AIM OF THE EXERCISE: Whenever the string "whose" appears in a line below, please copy the line out.

(Stored data)
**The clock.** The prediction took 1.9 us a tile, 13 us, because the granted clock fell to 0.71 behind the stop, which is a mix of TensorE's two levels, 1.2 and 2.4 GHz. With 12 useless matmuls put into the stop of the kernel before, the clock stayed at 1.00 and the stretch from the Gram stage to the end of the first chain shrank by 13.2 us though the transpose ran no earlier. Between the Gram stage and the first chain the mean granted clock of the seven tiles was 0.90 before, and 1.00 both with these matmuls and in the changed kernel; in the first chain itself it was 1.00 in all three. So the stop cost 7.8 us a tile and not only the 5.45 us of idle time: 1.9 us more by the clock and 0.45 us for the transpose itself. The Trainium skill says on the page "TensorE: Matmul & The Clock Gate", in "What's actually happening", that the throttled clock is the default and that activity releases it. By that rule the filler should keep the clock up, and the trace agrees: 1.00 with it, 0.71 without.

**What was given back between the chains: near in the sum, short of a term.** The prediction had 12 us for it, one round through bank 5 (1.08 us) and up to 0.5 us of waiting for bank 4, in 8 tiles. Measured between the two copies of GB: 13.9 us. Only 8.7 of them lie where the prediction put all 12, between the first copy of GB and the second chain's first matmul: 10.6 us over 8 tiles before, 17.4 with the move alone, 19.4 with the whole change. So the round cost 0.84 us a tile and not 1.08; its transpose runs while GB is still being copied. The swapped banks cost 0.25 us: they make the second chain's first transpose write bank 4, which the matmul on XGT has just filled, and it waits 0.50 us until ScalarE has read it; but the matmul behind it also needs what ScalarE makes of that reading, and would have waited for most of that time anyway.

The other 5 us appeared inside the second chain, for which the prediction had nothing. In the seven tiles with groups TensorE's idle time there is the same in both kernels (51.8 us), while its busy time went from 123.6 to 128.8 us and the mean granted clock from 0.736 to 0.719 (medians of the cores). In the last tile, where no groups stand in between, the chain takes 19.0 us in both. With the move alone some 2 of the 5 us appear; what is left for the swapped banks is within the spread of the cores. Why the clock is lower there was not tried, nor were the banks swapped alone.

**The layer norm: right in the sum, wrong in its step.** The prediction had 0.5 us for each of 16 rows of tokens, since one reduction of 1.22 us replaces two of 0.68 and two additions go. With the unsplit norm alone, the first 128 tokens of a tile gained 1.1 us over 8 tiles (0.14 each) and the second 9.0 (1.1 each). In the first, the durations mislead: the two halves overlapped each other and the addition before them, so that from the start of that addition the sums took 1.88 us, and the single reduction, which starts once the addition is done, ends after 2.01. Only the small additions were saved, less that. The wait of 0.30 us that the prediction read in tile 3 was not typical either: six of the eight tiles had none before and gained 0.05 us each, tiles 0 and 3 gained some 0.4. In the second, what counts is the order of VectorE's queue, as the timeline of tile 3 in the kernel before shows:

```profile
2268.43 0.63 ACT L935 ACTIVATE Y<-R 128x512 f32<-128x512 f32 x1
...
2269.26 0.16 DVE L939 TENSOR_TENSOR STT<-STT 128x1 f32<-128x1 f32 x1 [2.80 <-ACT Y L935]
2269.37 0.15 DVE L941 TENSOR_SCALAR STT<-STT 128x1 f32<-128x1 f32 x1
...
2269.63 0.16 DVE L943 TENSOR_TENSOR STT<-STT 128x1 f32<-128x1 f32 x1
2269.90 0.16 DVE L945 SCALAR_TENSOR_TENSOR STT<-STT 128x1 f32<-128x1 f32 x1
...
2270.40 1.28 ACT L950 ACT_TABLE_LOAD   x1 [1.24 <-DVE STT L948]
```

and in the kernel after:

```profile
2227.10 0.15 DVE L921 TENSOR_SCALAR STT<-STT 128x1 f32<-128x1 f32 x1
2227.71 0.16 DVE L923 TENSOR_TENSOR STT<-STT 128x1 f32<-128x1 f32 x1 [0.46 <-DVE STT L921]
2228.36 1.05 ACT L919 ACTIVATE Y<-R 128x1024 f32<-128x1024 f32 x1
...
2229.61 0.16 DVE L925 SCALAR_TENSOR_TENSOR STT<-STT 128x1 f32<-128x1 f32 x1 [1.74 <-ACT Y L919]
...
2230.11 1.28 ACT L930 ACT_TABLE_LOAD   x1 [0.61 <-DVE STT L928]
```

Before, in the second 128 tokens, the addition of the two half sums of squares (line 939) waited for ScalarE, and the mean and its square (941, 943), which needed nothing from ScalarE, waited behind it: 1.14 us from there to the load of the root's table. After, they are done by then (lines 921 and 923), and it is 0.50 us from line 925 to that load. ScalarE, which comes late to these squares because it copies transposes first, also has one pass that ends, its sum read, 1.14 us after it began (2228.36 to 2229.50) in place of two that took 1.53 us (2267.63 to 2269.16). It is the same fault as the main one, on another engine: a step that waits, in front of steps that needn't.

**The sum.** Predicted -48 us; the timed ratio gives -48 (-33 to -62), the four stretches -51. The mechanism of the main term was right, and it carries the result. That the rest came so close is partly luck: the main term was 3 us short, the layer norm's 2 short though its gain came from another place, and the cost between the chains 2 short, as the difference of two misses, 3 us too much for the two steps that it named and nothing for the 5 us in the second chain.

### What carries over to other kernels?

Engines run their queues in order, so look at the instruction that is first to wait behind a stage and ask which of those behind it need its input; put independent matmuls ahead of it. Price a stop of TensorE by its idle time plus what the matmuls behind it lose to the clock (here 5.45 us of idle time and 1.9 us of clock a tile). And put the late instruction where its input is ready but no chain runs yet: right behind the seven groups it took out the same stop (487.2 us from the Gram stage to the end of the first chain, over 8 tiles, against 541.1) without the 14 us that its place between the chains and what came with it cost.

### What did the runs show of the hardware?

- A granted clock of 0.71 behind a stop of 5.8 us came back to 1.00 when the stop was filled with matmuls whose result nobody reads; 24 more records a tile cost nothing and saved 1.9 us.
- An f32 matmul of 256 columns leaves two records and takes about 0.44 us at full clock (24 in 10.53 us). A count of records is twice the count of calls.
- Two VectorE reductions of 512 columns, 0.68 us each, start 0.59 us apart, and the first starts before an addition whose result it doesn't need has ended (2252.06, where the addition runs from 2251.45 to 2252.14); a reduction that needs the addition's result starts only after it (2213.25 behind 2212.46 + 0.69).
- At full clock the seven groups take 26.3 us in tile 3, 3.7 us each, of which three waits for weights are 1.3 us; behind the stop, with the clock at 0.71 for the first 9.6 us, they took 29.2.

PROBLEM SOLUTION:
- A granted clock of 0.71 behind a stop of 5.8 us came back to 1.00 when the stop was filled with matmuls whose result nobody reads; 24 more records a tile cost nothing and saved 1.9 us.
- Two VectorE reductions of 512 columns, 0.68 us each, start 0.59 us apart, and the first starts before an addition whose result it doesn't need has ended (2252.06, where the addition runs from 2251.45 to 2252.14); a reduction that needs the addition's result starts only after it (2213.25 behind 2212.46 + 0.69).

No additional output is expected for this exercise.